LeetCode 1249. Minimum Remove to Make Valid Parentheses

原题链接在这里：https://leetcode.com/problems/minimum-remove-to-make-valid-parentheses/

题目：

Given a string s of '(' , ')' and lowercase English characters. 

Your task is to remove the minimum number of parentheses ( '(' or ')', in any positions ) so that the resulting parentheses string is valid and return any valid string.

Formally, a parentheses string is valid if and only if:

• It is the empty string, contains only lowercase characters, or
• It can be written as AB (A concatenated with B), where A and B are valid strings, or
• It can be written as (A), where A is a valid string.

Example 1:

Input: s = "lee(t(c)o)de)"
Output: "lee(t(c)o)de"
Explanation: "lee(t(co)de)" , "lee(t(c)ode)" would also be accepted.

Example 2:

Input: s = "a)b(c)d"
Output: "ab(c)d"

Example 3:

Input: s = "))(("
Output: ""
Explanation: An empty string is also valid.

Example 4:

Input: s = "(a(b(c)d)"
Output: "a(b(c)d)"

Constraints:

• 1 <= s.length <= 10^5
• s[i] is one of  '(' , ')' and lowercase English letters.

题解：

From left to right, accoulate left open parenthese. 

When encountering ")" and there is no more left "(", then this should be ignored.

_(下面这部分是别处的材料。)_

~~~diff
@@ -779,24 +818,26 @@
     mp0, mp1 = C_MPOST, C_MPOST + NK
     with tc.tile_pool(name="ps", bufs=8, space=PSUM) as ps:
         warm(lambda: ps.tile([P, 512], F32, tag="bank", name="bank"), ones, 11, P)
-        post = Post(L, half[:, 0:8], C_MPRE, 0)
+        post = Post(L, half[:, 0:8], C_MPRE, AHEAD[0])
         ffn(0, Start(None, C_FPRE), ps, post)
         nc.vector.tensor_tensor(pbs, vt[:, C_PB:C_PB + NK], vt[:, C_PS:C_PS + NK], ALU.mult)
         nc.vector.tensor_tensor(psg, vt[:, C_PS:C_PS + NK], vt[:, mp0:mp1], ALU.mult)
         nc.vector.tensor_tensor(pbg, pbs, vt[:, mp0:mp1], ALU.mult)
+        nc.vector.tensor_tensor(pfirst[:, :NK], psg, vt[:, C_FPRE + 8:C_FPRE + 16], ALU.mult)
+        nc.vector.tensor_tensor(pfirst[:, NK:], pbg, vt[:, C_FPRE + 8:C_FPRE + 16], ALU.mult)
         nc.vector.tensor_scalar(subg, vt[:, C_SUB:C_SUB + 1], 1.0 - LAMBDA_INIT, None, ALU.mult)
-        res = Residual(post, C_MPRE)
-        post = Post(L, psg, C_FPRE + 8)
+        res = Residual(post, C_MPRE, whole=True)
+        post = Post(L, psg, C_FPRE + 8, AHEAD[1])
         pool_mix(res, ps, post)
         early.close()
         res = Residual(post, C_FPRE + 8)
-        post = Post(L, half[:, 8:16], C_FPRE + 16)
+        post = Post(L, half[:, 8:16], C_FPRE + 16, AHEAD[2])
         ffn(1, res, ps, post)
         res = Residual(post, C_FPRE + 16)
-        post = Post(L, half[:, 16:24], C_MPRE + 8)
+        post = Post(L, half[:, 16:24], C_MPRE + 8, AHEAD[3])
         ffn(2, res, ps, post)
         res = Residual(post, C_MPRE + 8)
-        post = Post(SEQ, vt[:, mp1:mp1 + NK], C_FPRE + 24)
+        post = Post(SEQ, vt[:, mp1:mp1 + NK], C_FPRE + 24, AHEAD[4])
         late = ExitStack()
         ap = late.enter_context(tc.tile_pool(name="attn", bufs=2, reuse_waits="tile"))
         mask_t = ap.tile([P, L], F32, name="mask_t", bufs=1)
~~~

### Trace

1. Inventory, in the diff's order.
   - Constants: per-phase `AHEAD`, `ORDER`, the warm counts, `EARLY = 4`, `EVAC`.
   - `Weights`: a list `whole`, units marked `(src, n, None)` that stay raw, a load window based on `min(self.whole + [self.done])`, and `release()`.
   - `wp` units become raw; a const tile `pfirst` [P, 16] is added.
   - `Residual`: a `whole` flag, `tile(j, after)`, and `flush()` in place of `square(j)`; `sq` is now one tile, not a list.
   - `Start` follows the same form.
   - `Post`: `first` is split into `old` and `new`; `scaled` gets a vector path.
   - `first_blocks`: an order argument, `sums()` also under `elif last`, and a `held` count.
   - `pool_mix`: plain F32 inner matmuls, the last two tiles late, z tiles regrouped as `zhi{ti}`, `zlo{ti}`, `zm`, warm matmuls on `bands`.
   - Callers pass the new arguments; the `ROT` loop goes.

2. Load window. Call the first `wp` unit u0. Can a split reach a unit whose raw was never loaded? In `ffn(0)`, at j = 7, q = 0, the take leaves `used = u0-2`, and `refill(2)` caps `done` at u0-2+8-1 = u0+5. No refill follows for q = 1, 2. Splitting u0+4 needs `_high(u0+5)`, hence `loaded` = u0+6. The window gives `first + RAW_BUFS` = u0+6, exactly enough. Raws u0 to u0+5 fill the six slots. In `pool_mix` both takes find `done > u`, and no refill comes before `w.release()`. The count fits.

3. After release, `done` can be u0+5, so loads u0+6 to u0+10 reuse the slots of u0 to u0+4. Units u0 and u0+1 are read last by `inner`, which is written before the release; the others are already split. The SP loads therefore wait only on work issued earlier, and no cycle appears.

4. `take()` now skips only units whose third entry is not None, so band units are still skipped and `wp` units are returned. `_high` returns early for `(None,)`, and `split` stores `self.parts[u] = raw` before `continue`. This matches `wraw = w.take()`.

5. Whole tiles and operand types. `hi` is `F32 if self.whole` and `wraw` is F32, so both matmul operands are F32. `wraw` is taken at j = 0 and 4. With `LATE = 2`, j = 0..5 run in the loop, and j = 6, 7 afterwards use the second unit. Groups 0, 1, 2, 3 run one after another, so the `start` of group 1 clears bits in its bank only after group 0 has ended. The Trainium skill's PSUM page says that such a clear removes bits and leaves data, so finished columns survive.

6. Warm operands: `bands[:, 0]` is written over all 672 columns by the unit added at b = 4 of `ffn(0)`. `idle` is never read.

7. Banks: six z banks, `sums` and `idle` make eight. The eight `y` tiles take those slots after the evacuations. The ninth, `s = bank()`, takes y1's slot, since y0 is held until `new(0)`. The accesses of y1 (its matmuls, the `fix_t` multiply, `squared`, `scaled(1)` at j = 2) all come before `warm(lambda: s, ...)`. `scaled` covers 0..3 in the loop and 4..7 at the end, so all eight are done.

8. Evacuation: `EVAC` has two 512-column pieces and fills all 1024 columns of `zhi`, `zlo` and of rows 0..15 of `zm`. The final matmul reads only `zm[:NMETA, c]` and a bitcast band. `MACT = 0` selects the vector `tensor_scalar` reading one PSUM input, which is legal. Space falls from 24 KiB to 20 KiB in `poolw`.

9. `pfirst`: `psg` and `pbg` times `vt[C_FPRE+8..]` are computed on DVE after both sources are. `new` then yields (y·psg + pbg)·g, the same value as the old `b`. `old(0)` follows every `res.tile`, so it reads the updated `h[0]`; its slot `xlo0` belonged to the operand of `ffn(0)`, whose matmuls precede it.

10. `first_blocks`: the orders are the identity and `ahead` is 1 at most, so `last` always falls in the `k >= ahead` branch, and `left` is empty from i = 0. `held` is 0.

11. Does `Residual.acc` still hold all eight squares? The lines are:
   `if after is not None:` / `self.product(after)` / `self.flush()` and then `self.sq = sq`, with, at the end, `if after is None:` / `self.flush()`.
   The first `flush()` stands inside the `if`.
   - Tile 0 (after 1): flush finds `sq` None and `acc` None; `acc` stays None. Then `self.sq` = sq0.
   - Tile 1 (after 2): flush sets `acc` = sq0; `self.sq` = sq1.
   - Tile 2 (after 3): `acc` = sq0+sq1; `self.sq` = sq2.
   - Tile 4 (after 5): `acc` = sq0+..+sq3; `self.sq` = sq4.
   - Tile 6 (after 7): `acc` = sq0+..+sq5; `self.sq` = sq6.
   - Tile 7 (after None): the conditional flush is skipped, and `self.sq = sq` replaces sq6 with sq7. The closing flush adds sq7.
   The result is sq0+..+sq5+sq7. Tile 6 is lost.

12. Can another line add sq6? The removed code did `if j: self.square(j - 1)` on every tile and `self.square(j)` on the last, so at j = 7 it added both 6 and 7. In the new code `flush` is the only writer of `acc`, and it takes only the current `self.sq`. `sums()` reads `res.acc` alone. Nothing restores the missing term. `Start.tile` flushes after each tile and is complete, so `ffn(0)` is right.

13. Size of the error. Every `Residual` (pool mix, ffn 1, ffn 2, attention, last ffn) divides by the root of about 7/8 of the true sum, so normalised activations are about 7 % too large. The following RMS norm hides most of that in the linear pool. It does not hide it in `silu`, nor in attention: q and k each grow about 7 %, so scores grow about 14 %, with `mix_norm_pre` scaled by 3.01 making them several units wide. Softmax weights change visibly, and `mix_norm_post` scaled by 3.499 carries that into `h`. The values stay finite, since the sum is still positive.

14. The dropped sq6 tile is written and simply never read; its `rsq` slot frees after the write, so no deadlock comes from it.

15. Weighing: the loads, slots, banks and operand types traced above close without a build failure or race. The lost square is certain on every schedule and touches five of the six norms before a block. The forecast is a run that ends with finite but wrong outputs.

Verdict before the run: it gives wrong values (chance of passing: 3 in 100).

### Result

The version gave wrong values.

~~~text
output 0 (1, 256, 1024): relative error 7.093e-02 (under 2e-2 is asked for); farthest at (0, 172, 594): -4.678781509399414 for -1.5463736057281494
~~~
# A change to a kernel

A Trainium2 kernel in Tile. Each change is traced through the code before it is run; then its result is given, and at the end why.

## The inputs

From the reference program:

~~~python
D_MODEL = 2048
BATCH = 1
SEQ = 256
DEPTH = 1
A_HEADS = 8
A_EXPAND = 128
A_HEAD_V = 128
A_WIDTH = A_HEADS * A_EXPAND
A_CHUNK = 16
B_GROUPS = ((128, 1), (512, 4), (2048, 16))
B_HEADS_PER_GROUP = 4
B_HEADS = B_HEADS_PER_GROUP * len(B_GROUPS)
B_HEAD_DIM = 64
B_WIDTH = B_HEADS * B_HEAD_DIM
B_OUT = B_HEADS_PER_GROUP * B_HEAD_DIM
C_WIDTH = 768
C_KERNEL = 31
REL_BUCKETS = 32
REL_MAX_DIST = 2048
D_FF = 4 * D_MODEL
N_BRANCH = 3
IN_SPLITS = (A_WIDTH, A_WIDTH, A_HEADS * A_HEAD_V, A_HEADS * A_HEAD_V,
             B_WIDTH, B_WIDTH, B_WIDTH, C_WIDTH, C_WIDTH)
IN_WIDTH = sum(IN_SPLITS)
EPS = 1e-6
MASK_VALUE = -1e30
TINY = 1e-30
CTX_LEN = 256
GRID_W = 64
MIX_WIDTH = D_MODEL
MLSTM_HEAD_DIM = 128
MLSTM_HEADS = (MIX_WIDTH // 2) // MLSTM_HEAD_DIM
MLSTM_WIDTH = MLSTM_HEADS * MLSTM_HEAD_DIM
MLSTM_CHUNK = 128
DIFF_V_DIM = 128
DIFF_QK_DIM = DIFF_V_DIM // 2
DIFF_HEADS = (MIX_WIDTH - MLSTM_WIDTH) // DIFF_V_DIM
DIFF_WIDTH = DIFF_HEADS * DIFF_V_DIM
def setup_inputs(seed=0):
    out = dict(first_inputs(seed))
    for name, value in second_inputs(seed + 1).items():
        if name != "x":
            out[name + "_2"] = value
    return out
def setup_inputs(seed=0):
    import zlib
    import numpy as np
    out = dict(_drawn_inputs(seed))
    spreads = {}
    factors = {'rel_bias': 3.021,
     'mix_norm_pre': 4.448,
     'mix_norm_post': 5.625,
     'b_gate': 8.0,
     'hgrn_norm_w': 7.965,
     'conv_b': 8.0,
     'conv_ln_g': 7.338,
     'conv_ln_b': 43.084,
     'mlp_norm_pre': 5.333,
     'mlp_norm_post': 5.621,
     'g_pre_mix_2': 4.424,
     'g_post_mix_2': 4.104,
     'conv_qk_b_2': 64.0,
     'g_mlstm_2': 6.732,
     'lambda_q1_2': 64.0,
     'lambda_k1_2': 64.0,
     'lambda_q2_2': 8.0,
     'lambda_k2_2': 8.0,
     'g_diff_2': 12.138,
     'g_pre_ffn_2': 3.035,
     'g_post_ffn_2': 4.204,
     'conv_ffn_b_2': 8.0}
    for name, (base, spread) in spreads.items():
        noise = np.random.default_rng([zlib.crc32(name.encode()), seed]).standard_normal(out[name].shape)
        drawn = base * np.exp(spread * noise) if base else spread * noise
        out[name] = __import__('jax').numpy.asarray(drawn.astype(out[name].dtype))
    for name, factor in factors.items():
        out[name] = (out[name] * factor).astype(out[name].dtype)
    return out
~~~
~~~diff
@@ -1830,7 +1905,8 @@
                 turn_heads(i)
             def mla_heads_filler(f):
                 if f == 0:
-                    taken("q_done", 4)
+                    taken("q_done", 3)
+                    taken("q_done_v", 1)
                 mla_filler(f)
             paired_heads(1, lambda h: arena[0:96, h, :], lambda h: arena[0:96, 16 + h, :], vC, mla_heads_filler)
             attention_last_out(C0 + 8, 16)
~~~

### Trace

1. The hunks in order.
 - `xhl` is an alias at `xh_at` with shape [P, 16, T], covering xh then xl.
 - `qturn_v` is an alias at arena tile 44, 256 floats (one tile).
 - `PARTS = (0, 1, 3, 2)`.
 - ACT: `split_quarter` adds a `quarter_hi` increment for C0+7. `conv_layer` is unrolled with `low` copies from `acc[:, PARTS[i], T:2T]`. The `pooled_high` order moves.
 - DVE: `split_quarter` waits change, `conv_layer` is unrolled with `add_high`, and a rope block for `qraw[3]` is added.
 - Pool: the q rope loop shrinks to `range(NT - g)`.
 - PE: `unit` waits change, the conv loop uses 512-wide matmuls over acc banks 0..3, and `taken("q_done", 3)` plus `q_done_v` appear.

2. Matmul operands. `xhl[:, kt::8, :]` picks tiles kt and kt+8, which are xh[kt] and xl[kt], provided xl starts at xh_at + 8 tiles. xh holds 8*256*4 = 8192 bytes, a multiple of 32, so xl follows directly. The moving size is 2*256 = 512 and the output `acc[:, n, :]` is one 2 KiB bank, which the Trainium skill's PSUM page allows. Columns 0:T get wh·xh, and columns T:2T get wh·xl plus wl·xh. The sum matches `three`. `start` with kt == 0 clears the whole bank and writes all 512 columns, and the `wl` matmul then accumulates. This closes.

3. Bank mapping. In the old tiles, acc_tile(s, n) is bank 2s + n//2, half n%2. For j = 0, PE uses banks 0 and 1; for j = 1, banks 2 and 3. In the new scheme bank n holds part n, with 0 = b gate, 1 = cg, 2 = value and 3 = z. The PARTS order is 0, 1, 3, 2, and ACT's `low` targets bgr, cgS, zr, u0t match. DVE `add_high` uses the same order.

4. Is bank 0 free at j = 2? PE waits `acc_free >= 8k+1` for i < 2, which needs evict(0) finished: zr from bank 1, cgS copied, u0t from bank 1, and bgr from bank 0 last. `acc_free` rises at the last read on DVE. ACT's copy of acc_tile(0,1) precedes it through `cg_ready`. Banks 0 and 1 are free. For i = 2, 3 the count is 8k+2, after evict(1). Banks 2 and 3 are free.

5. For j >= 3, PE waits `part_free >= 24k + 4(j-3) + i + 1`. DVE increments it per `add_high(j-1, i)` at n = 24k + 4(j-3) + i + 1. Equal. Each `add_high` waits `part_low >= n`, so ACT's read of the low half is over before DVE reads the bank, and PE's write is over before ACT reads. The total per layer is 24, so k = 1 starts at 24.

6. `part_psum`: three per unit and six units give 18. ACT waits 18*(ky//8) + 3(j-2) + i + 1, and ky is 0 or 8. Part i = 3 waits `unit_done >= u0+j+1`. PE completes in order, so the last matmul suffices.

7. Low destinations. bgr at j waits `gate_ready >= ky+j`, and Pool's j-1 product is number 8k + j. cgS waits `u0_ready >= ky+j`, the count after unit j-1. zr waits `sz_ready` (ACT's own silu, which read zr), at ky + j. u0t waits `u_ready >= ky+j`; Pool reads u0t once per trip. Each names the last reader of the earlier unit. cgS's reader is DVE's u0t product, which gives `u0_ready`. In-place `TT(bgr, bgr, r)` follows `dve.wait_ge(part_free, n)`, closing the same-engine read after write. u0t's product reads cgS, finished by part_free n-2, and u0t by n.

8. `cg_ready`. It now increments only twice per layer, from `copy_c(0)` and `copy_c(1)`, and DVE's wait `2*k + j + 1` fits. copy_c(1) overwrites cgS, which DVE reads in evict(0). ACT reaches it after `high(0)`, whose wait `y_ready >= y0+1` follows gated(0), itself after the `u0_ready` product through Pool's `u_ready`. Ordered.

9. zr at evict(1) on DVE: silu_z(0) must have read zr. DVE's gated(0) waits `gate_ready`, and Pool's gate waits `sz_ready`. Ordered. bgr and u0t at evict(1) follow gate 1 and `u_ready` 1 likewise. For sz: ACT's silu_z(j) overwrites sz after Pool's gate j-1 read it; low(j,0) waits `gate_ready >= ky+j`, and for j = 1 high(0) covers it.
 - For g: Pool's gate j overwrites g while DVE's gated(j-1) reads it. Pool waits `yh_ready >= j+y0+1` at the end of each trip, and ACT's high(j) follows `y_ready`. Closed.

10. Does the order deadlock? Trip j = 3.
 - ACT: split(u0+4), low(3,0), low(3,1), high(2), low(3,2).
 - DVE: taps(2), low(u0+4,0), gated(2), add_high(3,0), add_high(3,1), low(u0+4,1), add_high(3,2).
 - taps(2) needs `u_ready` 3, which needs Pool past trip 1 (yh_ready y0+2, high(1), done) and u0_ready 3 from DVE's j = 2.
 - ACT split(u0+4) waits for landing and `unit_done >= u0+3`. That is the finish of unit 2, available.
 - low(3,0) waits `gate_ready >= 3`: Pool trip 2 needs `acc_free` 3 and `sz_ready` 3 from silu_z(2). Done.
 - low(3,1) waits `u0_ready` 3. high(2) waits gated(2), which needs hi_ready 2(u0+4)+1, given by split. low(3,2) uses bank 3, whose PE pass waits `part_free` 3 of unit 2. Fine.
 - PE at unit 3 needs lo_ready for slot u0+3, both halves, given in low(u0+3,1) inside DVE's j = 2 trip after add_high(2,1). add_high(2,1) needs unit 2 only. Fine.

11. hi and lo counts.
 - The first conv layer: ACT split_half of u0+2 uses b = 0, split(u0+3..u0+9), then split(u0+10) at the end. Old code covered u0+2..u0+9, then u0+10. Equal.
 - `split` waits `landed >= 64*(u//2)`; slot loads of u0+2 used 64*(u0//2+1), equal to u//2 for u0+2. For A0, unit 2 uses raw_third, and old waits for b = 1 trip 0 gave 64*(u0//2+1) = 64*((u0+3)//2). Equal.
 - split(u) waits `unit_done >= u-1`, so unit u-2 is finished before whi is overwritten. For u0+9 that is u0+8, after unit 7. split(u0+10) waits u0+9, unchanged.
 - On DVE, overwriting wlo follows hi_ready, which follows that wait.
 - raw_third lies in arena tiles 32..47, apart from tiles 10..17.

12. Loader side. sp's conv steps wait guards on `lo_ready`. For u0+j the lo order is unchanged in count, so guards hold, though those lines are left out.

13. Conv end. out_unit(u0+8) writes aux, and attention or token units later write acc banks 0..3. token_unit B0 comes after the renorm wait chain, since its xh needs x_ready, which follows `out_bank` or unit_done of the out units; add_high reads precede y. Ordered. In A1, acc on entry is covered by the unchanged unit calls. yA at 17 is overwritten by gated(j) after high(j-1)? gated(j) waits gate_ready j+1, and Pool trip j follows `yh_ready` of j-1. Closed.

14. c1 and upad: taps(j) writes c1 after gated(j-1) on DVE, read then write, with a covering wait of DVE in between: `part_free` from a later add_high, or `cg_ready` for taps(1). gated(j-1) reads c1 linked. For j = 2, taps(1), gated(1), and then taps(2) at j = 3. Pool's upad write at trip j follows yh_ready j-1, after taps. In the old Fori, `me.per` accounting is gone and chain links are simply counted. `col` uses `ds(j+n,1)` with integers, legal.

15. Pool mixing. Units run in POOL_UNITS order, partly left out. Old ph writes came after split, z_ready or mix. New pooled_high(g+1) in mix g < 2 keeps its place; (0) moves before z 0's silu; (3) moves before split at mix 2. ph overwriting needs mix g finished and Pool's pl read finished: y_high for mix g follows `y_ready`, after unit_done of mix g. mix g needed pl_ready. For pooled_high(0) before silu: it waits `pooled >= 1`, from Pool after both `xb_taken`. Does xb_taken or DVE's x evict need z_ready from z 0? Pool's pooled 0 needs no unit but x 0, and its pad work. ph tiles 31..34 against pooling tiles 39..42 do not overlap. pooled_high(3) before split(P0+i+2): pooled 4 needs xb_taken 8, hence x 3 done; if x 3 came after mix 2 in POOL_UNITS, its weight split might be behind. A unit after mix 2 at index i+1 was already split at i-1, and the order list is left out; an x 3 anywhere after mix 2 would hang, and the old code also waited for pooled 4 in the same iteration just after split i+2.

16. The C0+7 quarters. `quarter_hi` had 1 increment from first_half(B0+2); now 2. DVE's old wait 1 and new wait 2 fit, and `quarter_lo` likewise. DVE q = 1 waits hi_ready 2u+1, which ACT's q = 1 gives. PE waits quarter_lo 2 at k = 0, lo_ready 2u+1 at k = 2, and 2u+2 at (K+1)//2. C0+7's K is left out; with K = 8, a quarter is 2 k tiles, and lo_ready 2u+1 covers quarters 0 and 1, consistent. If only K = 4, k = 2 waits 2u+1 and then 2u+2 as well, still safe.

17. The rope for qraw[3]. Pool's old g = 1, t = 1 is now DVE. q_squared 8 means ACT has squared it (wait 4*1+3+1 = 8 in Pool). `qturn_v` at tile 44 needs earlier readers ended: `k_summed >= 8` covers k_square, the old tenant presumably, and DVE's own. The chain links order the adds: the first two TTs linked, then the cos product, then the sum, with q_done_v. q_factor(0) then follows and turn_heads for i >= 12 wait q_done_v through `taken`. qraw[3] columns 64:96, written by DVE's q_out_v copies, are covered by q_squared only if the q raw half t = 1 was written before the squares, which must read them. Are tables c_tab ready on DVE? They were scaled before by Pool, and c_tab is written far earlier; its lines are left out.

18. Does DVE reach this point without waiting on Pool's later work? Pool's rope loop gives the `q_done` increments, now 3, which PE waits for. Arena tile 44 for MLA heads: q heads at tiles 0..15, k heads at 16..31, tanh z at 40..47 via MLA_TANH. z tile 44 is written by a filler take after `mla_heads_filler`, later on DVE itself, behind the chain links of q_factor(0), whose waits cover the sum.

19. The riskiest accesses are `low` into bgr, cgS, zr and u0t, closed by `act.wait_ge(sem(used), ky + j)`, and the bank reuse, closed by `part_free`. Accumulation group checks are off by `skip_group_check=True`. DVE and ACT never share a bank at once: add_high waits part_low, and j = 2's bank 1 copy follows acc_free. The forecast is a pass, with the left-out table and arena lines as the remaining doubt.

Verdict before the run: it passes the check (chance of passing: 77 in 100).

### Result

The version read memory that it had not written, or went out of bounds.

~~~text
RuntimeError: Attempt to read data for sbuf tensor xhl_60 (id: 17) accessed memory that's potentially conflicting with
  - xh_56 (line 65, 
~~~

Do the same thing from right left.

Time Complexity: O(n). n = s.length().

Space: O(n).

AC Java:

class Solution {
    public String minRemoveToMakeValid(String s) {
        if(s == null || s.length() == 0){
            return s;
        }
        
        StringBuilder sb = new StringBuilder();
        int left = 0;
        for(char c : s.toCharArray()){
            if(c == '('){
                left++;
            }else if(c == ')'){
                if(left == 0){
                    continue;
                }
                
                left--;
            }
            
            sb.append(c);
        }
        
        StringBuilder res = new StringBuilder();
        for(int i = sb.length()-1; i>=0; i--){
            char c = sb.charAt(i);
            if(c == '(' && left-- > 0){
                continue;
            }
            
            res.append(c);
        }
        
        return res.reverse().toString();
    }
}

If we use C++, we can directly manipulate on the s and make the space complexity as O(1) regardless res.
Time Complexity: O(n). Space: O(1).
AC C++:

class Solution {
public:
    string minRemoveToMakeValid(string s) {
        int n = s.length();
        int left = 0;
        for(int i = 0; i < n; i++){
            if(s[i] == '('){
                left++;
            }else if(s[i] == ')'){
                if(left == 0){
                    s[i] = '#';
                }else{
                    left--;
                }
            }
        }

        int right = 0;
        for(int i = n - 1; i >= 0; i--){
            if(s[i] ==')'){
                right++;
            }else if(s[i] == '('){
                if(right == 0){
                    s[i] = '#';
                }else{
                    right--;
                }
            }
        }

        string res = "";
        for(char c : s){
            if(c == '#'){
                continue;
            }

            res += c;
        }

        return res;
    }
};

AC Python:

class Solution:
    def minRemoveToMakeValid(self, s: str) -> str:
        n = len(s)
        s_list = list(s)
        left = 0
        for i in range(n):
            if s_list[i] =='(':
                left += 1
            elif s_list[i] ==')':
                if left == 0:
                    s_list[i] = ''
                else:
                    left -= 1
        
        right = 0
        for i in range(n - 1, -1, -1):
            if s_list[i] == ')':
                right += 1
            elif s_list[i] == '(':
                if right == 0:
                    s_list[i] = ''
                else:
                    right -= 1
        
        return ''.join(s_list)
        
        

类似Remove Invalid Parentheses, Minimum Add to Make Parentheses Valid, Minimum Number of Swaps to Make the String Balanced, Check if a Parentheses String Can Be Valid.

跟上Minimum Insertions to Balance a Parentheses String.